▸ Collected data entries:
##########

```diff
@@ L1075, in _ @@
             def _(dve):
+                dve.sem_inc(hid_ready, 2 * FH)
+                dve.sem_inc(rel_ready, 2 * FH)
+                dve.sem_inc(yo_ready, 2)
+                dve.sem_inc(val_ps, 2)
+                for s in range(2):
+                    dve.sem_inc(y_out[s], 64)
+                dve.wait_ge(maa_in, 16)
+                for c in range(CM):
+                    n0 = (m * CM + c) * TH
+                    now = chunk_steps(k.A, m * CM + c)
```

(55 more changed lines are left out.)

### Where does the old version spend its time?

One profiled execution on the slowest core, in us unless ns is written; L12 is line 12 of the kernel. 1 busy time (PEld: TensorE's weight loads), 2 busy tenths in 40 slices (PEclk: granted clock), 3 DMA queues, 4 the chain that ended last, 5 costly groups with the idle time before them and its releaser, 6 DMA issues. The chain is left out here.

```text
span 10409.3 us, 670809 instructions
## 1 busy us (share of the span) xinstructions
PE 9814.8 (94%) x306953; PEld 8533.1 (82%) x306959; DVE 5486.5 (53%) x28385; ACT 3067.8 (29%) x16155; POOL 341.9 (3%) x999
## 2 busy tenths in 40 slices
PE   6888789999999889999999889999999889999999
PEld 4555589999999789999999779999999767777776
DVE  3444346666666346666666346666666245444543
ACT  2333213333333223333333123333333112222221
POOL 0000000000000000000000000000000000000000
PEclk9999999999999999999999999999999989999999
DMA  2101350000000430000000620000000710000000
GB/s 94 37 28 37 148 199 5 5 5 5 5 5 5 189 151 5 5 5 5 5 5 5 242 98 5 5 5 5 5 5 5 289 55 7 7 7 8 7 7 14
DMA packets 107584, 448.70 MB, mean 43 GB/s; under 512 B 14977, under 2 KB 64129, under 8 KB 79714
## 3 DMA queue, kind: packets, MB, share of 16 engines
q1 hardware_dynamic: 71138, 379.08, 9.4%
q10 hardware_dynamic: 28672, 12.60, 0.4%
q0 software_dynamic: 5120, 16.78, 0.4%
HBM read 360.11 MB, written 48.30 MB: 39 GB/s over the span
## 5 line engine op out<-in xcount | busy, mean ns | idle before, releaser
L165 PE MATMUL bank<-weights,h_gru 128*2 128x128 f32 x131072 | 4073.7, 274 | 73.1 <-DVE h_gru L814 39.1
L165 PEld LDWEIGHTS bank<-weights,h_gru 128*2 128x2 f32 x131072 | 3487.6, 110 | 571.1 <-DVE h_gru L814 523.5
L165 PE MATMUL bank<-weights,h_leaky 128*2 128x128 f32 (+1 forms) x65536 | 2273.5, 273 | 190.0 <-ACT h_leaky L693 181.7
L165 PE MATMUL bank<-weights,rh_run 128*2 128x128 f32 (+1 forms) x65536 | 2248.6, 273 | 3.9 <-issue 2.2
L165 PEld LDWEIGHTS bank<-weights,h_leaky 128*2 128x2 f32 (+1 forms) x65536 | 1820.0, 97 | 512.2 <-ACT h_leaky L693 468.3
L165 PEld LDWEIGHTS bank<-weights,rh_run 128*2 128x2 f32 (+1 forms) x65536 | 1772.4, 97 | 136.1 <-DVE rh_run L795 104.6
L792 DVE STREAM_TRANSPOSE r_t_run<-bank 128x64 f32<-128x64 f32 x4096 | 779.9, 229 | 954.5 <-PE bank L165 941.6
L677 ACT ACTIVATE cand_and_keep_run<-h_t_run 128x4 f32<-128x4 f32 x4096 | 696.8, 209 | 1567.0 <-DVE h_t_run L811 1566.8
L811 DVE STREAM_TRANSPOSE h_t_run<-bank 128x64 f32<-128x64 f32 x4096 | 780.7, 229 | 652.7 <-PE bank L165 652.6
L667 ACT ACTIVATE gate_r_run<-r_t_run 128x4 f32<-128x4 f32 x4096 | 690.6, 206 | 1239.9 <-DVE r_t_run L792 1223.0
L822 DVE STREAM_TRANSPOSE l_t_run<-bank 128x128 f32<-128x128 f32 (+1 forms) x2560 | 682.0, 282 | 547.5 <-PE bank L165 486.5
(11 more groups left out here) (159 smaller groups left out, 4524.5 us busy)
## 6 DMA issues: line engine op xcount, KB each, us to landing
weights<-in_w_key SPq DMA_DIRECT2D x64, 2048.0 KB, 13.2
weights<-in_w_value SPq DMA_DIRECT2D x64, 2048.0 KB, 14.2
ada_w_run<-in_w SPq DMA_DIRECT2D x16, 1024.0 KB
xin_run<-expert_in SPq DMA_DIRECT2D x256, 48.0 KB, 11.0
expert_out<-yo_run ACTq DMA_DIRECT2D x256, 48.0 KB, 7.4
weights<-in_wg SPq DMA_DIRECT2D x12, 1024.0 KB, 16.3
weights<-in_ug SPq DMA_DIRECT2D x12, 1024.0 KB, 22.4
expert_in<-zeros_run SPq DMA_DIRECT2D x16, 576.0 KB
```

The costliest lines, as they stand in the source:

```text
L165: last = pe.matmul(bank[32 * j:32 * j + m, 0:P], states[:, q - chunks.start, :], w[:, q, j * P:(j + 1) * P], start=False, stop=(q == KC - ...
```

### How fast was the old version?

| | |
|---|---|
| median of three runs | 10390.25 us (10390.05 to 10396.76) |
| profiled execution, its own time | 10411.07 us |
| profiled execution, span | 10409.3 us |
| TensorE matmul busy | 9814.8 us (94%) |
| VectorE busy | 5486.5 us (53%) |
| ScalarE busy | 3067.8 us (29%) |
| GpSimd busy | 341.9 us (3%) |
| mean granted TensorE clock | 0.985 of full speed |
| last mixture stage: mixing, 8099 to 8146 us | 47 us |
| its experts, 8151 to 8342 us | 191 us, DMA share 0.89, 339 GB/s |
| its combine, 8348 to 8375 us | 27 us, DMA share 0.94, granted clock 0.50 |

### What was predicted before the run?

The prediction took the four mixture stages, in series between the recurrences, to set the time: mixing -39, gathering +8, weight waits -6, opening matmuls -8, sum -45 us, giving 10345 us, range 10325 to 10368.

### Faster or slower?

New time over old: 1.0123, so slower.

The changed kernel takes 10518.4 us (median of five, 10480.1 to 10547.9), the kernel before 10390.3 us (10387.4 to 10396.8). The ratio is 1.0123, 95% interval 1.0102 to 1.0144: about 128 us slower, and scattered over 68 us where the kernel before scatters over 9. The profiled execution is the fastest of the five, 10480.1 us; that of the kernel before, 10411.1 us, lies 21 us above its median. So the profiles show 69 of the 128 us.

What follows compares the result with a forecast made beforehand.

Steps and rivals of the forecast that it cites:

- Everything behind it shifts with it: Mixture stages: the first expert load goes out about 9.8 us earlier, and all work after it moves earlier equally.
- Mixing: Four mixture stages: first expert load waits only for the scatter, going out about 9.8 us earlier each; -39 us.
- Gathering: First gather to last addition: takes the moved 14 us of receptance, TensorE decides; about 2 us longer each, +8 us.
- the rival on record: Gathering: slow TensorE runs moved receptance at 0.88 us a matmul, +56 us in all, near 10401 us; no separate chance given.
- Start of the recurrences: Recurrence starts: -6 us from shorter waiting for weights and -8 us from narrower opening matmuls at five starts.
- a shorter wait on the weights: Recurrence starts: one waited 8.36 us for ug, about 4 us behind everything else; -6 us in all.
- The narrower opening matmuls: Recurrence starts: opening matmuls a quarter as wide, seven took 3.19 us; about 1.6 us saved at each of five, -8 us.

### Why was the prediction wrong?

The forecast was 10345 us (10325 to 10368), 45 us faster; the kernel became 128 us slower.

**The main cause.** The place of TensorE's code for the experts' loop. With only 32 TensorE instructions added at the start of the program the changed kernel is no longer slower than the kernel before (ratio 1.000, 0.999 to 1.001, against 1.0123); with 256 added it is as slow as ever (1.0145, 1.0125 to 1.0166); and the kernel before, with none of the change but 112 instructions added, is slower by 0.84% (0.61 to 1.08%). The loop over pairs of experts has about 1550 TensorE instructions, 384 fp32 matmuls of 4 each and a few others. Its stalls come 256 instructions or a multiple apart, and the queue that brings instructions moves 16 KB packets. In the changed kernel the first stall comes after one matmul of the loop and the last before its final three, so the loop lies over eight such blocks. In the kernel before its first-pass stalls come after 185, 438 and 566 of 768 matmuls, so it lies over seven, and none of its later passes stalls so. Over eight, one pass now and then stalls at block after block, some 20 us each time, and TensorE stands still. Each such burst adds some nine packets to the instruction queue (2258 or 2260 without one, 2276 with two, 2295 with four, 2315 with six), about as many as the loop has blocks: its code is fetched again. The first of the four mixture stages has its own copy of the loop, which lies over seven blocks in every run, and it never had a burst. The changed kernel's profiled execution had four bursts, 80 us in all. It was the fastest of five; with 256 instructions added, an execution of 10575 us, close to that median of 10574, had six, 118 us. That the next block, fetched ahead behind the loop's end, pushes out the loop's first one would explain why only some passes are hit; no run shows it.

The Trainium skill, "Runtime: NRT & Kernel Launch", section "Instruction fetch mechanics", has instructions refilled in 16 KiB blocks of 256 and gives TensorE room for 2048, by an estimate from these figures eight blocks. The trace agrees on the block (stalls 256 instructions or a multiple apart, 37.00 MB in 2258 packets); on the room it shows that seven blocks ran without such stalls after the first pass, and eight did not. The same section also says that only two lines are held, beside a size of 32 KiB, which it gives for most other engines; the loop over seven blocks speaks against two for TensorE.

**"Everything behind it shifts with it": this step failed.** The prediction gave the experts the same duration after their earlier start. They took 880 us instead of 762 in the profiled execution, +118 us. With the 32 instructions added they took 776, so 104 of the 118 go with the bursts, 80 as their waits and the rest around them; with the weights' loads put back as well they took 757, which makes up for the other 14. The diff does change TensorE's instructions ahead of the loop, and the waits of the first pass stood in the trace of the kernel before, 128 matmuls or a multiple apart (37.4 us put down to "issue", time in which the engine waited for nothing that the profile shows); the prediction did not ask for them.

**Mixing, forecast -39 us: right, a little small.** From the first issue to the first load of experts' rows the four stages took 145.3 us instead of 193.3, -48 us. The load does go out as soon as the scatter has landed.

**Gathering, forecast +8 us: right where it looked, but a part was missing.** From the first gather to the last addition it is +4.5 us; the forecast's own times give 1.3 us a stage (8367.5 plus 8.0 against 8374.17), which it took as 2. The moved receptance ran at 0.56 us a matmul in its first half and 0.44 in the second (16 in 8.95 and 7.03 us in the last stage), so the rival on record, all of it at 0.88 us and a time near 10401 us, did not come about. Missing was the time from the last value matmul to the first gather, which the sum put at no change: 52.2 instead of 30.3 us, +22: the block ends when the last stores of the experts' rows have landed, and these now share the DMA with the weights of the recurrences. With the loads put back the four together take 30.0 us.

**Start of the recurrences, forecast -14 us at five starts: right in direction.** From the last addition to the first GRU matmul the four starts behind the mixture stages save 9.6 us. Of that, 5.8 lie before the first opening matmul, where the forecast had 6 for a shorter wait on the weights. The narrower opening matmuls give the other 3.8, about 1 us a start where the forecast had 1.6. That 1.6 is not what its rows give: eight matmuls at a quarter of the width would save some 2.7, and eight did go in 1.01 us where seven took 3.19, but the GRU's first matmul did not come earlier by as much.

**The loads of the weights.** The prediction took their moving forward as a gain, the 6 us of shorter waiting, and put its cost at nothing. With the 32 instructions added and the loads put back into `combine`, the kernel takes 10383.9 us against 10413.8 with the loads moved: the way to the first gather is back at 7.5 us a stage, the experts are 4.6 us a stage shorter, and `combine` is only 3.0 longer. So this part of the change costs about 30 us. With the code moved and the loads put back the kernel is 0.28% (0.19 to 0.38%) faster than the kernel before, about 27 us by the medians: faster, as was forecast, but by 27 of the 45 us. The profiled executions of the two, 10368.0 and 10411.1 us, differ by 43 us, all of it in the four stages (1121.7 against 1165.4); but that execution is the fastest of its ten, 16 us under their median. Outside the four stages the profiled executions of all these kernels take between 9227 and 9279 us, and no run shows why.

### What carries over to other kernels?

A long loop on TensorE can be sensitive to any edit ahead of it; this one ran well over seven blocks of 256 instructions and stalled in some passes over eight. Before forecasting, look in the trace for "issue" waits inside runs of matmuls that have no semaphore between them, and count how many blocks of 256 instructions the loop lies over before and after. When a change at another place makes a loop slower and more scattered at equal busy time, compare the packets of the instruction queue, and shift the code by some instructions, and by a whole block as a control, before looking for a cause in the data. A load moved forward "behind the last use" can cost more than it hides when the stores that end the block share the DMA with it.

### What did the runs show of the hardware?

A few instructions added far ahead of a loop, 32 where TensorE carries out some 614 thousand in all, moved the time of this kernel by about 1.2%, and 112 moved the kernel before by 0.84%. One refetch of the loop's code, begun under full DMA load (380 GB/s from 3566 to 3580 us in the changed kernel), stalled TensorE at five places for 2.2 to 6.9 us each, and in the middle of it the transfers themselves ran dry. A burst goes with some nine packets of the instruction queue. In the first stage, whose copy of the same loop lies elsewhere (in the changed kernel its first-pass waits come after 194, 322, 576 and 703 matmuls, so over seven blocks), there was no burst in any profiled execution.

##########

▸ YOUR INSTRUCTIONS: Please, from the entries above, set down exactly the lines from the one containing "10411.07 us |" through the one containing "### What was predicted before the run?", and only those.

▸ OUTPUT BELOW:
| profiled execution, its own time | 10411.07 us |
| profiled execution, span | 10409.3 us |
| TensorE matmul busy | 9814.8 us (94%) |
| VectorE busy | 5486.5 us (53%) |
| ScalarE busy | 3067.8 us (29%) |
| GpSimd busy | 341.9 us (3%) |
| mean granted TensorE clock | 0.985 of full speed |
| last mixture stage: mixing, 8099 to 8146 us | 47 us |
| its experts, 8151 to 8342 us | 191 us, DMA share 0.89, 339 GB/s |
| its combine, 8348 to 8375 us | 27 us, DMA share 0.94, granted clock 0.50 |

### What was predicted before the run?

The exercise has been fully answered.